===== RECORD EXTRACTS

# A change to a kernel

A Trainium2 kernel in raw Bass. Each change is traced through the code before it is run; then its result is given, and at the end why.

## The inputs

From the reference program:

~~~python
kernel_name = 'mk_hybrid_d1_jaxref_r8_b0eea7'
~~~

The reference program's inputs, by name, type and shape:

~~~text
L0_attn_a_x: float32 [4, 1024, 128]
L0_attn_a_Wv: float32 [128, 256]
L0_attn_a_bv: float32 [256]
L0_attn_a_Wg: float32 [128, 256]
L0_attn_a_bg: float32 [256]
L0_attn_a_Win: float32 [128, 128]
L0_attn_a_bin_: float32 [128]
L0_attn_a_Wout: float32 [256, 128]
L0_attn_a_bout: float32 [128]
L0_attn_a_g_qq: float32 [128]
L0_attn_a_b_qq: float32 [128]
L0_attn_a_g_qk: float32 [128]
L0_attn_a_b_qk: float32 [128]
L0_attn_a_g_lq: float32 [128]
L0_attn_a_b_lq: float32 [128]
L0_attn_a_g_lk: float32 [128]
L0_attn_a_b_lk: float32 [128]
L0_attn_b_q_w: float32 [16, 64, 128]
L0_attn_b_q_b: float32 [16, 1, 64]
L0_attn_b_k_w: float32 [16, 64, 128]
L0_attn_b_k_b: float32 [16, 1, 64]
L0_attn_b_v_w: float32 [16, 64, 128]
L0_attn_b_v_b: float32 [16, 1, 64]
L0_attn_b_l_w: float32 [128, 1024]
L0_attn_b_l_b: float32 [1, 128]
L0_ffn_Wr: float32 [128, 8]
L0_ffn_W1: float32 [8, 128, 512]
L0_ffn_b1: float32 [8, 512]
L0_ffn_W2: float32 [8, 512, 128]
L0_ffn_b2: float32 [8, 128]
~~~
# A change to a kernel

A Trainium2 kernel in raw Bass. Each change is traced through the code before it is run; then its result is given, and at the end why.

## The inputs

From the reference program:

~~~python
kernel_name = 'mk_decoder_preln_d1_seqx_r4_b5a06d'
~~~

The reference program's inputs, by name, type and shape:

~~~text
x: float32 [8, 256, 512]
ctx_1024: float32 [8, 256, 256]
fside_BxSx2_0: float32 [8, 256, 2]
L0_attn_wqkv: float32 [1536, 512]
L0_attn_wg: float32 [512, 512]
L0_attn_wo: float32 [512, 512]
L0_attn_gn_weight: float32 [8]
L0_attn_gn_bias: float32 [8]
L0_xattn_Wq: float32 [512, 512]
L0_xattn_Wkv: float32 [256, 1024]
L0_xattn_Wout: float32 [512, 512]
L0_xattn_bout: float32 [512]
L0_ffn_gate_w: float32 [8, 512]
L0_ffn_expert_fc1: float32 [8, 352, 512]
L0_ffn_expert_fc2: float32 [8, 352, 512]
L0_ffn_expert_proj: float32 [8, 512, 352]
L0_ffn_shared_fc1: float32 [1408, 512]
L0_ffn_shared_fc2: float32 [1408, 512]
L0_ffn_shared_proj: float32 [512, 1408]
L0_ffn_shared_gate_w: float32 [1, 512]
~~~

==========

PROBLEM REQUIREMENTS:
Exactly as they appear above, output the lines of the data from the first through the one that contains "L0_attn_wg: float32 [512, 512]", and only those lines.

WRITTEN SOLUTION:
# A change to a kernel

A Trainium2 kernel in raw Bass. Each change is traced through the code before it is run; then its result is given, and at the end why.

## The inputs

From the reference program:

~~~python
kernel_name = 'mk_hybrid_d1_jaxref_r8_b0eea7'
~~~

The reference program's inputs, by name, type and shape:

~~~text
L0_attn_a_x: float32 [4, 1024, 128]
L0_attn_a_Wv: float32 [128, 256]
L0_attn_a_bv: float32 [256]
L0_attn_a_Wg: float32 [128, 256]
L0_attn_a_bg: float32 [256]
L0_attn_a_Win: float32 [128, 128]
L0_attn_a_bin_: float32 [128]
L0_attn_a_Wout: float32 [256, 128]
L0_attn_a_bout: float32 [128]
L0_attn_a_g_qq: float32 [128]
L0_attn_a_b_qq: float32 [128]
L0_attn_a_g_qk: float32 [128]
L0_attn_a_b_qk: float32 [128]
L0_attn_a_g_lq: float32 [128]
L0_attn_a_b_lq: float32 [128]
L0_attn_a_g_lk: float32 [128]
L0_attn_a_b_lk: float32 [128]
L0_attn_b_q_w: float32 [16, 64, 128]
L0_attn_b_q_b: float32 [16, 1, 64]
L0_attn_b_k_w: float32 [16, 64, 128]
L0_attn_b_k_b: float32 [16, 1, 64]
L0_attn_b_v_w: float32 [16, 64, 128]
L0_attn_b_v_b: float32 [16, 1, 64]
L0_attn_b_l_w: float32 [128, 1024]
L0_attn_b_l_b: float32 [1, 128]
L0_ffn_Wr: float32 [128, 8]
L0_ffn_W1: float32 [8, 128, 512]
L0_ffn_b1: float32 [8, 512]
L0_ffn_W2: float32 [8, 512, 128]
L0_ffn_b2: float32 [8, 128]
~~~
# A change to a kernel

A Trainium2 kernel in raw Bass. Each change is traced through the code before it is run; then its result is given, and at the end why.

## The inputs

From the reference program:

~~~python
kernel_name = 'mk_decoder_preln_d1_seqx_r4_b5a06d'
~~~

The reference program's inputs, by name, type and shape:

~~~text
x: float32 [8, 256, 512]
ctx_1024: float32 [8, 256, 256]
fside_BxSx2_0: float32 [8, 256, 2]
L0_attn_wqkv: float32 [1536, 512]
L0_attn_wg: float32 [512, 512]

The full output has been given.